Faster breeding from using markers in bull selection

For her doctoral dissertation, Research Scientist Nina Schulman from MTT Agrifood Research Finland has identified quantitative trait loci (QTL) affecting milk production, fertility and health traits in Finnish Ayrshire cattle, and evaluated the extent to which the use of QTL information, or marker-assisted selection (MAS), might improve dairy cattle breeding.

GENES STILL IN HIDING

Traditional dairy cattle breeding is founded on production information and other phenotype information collected from animals. The greater the volume of genealogical information available, the more accurate the evaluation that can be made of an animal’s breeding value. Evaluation based on offspring, the progeny test, is an efficient, if slow method of acquiring reliable information on the bull genome. Progeny test information for a young bull is only obtained five years after the onset of semination.

The breeder’s dream is to be able to study animal genes and decide from them directly which individuals are worth selecting as parents of the future generation. Variations in the genomic loci present in the DNA of chromosomes, known as markers, can be employed in the monitoring of gene inheritance.

From the available material on 12 parent bulls and their 493 sons, Nina Schulman’s research identified which QTL are connected with particular economically important traits. Twelve different traits were studied: milk yield, protein yield, protein content, fat yield, fat content, somatic cell score (SCS), mastitis treatments, other veterinary treatments, days open, fertility treatments, non-return rate, and calf mortality.
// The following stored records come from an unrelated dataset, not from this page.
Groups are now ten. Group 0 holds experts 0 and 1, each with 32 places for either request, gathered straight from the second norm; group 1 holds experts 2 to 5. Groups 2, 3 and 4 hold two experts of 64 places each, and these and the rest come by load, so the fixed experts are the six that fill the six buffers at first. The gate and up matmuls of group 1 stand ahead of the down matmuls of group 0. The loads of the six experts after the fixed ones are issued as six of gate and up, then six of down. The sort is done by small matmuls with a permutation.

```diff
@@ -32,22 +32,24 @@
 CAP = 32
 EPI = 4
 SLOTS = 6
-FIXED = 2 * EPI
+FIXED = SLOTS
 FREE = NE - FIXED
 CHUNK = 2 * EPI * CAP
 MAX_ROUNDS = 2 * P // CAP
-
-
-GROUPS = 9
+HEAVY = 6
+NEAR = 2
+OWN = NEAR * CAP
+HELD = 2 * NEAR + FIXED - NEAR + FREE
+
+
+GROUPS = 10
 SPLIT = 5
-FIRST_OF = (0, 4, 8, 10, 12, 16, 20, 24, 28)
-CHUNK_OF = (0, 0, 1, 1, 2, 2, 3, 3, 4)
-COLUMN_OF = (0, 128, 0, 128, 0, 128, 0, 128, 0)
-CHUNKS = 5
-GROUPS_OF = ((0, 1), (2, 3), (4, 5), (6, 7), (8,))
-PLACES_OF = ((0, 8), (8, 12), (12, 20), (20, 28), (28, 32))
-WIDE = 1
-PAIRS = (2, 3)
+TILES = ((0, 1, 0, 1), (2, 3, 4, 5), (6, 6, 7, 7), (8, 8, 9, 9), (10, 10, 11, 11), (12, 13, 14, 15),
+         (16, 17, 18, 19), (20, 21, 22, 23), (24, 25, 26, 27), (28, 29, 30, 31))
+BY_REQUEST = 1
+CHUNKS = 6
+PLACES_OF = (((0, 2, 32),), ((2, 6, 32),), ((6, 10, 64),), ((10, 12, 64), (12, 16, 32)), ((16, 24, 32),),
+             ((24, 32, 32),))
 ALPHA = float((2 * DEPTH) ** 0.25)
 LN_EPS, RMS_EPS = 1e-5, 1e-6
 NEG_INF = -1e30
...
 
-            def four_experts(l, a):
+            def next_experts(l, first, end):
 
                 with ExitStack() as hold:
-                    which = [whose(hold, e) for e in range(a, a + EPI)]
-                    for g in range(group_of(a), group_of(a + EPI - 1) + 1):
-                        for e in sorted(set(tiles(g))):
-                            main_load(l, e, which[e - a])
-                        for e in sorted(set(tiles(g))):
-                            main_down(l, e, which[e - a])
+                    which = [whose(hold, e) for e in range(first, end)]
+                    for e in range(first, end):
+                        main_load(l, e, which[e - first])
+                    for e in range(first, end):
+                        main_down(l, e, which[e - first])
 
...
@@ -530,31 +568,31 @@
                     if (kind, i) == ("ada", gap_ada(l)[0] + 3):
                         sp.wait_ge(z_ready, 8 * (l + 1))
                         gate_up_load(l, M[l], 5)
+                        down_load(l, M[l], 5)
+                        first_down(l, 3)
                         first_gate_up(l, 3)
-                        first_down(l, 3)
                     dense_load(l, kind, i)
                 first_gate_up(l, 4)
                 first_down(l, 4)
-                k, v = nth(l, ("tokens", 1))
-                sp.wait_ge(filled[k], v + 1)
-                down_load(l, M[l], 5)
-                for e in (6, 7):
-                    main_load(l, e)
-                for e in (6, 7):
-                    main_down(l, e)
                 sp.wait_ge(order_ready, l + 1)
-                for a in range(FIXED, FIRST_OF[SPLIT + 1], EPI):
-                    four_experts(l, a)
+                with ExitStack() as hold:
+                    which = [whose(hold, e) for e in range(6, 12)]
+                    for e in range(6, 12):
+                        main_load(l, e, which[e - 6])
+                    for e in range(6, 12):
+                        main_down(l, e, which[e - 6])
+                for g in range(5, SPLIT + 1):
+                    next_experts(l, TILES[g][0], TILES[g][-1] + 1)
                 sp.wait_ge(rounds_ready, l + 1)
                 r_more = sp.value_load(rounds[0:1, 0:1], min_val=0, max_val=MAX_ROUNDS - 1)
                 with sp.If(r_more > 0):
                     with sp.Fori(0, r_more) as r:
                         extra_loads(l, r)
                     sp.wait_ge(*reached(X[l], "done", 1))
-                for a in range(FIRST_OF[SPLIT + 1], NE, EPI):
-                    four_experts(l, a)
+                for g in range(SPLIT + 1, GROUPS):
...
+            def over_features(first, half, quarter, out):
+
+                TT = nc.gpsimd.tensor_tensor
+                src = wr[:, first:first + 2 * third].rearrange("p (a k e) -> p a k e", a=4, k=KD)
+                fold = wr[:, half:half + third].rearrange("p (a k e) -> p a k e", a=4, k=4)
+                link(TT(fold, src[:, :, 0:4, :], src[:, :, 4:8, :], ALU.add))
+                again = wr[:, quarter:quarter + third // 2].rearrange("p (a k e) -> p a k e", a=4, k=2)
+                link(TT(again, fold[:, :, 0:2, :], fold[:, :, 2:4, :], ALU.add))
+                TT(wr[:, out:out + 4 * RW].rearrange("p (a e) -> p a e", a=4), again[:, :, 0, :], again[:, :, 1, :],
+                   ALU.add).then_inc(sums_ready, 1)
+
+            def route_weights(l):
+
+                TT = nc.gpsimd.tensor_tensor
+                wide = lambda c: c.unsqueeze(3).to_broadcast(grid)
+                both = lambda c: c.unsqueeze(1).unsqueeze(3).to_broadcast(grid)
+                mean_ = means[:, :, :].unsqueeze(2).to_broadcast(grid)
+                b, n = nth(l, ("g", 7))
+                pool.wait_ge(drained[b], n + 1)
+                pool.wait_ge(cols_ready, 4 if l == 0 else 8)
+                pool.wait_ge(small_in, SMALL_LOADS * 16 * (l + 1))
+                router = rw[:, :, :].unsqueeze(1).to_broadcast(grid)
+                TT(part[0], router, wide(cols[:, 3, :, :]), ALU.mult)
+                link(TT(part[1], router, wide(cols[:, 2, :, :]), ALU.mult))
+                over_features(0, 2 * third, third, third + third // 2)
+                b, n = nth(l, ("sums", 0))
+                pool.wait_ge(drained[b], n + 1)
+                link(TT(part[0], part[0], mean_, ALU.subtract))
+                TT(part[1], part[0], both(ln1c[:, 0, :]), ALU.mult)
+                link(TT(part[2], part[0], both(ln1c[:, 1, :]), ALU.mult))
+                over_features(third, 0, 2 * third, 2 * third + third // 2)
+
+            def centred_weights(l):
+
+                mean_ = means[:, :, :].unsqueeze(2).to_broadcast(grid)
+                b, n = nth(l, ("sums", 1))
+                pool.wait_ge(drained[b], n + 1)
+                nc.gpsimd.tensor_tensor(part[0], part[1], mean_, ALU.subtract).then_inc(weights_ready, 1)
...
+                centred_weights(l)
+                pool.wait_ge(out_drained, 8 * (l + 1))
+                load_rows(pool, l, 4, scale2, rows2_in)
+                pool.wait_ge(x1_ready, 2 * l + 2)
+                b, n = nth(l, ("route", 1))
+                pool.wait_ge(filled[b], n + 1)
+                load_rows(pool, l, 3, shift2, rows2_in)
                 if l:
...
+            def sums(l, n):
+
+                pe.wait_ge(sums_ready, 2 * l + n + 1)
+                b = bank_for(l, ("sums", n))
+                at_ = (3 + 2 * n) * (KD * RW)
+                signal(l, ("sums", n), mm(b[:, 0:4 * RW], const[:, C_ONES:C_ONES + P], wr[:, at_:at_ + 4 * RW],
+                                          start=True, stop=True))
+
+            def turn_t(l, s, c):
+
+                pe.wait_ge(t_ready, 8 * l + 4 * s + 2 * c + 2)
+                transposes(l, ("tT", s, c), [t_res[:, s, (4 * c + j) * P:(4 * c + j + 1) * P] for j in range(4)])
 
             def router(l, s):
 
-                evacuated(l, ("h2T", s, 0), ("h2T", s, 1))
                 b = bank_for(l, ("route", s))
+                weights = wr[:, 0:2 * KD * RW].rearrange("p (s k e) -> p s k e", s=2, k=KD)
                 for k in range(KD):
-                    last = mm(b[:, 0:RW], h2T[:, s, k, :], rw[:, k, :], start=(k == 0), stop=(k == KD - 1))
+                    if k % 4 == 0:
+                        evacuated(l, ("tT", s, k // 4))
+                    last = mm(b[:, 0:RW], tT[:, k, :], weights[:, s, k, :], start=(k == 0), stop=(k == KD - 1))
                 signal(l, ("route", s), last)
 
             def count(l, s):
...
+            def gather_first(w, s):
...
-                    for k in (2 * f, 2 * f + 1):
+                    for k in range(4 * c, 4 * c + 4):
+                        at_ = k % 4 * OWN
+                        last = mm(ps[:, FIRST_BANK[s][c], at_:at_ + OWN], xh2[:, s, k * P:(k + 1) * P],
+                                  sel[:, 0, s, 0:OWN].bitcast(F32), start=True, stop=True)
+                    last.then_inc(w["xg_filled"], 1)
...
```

Approximately 150 different markers from 29 chromosomes were typed in the whole genome scans performed on Finnish Ayrshire bulls.

MARKERS ACCELERATE BREEDING

A total of fourteen QTL affecting milk production were detected. Research results included interesting QTL affecting protein and fat yield, and mastitis and fertility.
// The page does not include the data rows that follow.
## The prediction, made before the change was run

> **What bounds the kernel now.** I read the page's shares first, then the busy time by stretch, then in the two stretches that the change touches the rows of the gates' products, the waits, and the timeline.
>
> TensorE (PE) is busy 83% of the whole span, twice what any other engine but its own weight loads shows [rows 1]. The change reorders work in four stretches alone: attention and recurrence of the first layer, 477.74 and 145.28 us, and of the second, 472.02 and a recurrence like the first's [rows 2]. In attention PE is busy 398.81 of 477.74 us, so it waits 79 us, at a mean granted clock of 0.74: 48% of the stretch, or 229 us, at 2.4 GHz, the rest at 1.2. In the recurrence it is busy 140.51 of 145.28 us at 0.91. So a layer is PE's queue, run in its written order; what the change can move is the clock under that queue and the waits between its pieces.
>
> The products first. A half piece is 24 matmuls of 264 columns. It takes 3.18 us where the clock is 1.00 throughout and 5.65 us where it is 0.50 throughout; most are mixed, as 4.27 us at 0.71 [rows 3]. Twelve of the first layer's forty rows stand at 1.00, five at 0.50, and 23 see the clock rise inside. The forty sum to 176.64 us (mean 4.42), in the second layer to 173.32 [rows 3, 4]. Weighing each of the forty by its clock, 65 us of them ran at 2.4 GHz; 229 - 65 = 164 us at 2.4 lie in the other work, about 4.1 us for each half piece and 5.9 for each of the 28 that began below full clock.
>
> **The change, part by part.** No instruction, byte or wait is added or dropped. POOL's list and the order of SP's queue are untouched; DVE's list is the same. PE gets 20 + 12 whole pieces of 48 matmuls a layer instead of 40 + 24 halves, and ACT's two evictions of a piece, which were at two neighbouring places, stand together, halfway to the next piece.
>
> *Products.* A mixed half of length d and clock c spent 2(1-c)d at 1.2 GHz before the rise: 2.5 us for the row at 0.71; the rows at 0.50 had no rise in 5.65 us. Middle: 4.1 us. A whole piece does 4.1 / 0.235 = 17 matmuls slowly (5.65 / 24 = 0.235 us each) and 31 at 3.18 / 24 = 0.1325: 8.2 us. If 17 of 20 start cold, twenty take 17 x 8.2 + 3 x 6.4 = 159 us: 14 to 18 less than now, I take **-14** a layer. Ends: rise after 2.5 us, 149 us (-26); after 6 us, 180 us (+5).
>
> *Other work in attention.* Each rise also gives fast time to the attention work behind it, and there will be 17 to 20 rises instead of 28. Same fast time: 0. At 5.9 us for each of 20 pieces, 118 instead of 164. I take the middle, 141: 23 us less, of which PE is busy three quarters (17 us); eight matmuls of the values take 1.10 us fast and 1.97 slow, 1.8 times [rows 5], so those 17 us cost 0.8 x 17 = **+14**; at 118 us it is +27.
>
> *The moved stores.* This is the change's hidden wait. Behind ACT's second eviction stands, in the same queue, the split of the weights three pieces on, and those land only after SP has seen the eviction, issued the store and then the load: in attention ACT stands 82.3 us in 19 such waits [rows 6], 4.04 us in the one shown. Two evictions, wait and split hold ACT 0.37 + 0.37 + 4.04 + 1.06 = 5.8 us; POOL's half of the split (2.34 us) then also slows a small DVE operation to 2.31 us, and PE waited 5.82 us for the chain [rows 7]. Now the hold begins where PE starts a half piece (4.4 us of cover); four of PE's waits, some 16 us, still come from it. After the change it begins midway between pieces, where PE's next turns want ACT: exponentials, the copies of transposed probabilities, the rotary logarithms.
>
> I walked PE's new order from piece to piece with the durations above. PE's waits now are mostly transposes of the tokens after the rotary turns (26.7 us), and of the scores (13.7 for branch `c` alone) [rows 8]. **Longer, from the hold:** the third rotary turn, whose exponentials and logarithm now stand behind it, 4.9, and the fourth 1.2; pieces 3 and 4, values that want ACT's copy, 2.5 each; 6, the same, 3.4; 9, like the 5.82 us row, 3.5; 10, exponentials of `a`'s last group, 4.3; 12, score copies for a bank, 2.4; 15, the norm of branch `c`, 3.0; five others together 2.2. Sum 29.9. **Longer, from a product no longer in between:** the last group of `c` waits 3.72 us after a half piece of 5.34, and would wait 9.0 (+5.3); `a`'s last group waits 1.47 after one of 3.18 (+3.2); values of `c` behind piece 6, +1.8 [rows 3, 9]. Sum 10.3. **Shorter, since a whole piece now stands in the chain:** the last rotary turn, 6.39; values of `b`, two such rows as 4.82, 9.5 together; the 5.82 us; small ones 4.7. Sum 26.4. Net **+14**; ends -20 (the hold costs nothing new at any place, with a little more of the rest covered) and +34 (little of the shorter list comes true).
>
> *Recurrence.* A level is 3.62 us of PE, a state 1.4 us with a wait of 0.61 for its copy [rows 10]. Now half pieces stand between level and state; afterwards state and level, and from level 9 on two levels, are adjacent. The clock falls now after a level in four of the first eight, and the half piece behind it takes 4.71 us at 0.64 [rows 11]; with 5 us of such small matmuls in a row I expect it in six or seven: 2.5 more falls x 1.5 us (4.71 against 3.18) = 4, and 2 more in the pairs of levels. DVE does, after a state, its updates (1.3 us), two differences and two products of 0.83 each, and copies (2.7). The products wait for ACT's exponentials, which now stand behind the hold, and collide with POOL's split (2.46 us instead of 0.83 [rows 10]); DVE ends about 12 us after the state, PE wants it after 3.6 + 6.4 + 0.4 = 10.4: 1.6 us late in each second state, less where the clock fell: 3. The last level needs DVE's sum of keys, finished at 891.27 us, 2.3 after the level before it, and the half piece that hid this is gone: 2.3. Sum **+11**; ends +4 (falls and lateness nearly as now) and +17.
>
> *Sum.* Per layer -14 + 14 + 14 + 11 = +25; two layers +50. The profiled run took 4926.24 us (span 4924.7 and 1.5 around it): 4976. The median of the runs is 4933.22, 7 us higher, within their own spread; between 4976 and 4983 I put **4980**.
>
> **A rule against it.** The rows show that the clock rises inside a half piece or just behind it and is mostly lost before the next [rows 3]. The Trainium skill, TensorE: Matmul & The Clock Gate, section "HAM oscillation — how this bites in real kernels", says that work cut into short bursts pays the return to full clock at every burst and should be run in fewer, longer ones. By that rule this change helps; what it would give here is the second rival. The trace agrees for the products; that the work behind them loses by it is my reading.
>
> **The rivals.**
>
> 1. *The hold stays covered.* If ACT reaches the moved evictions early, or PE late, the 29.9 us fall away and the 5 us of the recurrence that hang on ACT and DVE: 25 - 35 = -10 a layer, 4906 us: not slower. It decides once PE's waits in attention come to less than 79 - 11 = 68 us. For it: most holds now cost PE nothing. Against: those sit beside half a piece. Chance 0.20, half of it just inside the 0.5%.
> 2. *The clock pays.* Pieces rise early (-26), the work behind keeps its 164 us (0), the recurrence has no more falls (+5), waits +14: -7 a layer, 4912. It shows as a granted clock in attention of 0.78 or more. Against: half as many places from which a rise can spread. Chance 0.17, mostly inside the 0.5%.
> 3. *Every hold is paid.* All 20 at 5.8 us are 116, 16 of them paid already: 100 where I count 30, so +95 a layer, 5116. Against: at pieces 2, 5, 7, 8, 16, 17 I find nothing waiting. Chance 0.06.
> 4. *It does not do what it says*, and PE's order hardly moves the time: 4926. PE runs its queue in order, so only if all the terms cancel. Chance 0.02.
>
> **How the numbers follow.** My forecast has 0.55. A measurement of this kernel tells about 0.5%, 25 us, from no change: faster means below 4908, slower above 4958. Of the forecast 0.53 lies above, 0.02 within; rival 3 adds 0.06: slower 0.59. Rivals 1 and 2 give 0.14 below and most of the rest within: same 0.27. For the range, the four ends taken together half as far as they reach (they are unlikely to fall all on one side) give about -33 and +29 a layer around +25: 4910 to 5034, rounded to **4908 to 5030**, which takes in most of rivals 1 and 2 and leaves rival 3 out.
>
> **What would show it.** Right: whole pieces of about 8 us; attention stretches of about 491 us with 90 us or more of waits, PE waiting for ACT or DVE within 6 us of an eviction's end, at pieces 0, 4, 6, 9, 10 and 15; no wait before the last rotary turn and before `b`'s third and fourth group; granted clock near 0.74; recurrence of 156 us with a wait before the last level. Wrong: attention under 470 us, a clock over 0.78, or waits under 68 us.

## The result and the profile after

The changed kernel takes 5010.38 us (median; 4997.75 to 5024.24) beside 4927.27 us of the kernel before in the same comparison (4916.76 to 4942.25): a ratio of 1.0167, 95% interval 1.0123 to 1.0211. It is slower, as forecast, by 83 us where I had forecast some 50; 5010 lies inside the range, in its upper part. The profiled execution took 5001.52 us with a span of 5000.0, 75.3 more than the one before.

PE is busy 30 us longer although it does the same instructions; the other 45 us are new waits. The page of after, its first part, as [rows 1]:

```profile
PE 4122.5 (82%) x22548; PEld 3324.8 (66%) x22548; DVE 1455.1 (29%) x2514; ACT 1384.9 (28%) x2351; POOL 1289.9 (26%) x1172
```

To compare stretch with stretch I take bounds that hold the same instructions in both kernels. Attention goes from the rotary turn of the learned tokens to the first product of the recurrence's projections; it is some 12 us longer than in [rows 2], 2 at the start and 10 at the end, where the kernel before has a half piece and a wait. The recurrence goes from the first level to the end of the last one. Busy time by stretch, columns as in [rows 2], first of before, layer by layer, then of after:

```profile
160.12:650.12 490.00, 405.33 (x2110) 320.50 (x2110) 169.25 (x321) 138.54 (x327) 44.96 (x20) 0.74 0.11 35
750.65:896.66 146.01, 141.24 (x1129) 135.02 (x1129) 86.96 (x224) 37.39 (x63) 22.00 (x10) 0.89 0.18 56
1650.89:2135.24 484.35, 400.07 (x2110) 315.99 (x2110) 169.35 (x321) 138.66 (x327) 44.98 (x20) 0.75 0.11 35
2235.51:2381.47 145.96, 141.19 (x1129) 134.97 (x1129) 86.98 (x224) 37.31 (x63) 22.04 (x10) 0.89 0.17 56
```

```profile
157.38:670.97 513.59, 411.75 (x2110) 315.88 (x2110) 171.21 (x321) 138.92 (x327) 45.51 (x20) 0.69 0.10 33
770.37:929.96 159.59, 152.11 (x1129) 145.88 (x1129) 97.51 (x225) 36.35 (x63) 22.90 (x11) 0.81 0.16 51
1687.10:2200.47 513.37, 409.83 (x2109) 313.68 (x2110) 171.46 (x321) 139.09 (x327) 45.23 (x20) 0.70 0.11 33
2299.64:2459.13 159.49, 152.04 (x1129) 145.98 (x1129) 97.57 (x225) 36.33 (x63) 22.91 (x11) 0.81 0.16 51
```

The second part of the dissertation centred on investigation of the use of genetic markers in the breeding scheme. Research simulated how the selection of animals on the basis of genetic markers would have succeeded in comparison to selection based on the traditional evaluation.

In simulating marker-assisted selection Schulman observed that genetic response was faster with MAS than with traditional selection.

The results of the simulation study demonstrate that marker-assisted selection, combined with embryo transfer, offers a viable alternative to conventional selection by increasing genetic response. In this way young bulls can be preselected within families on the basis of marker information, employing evaluation using offspring information only for the best animals.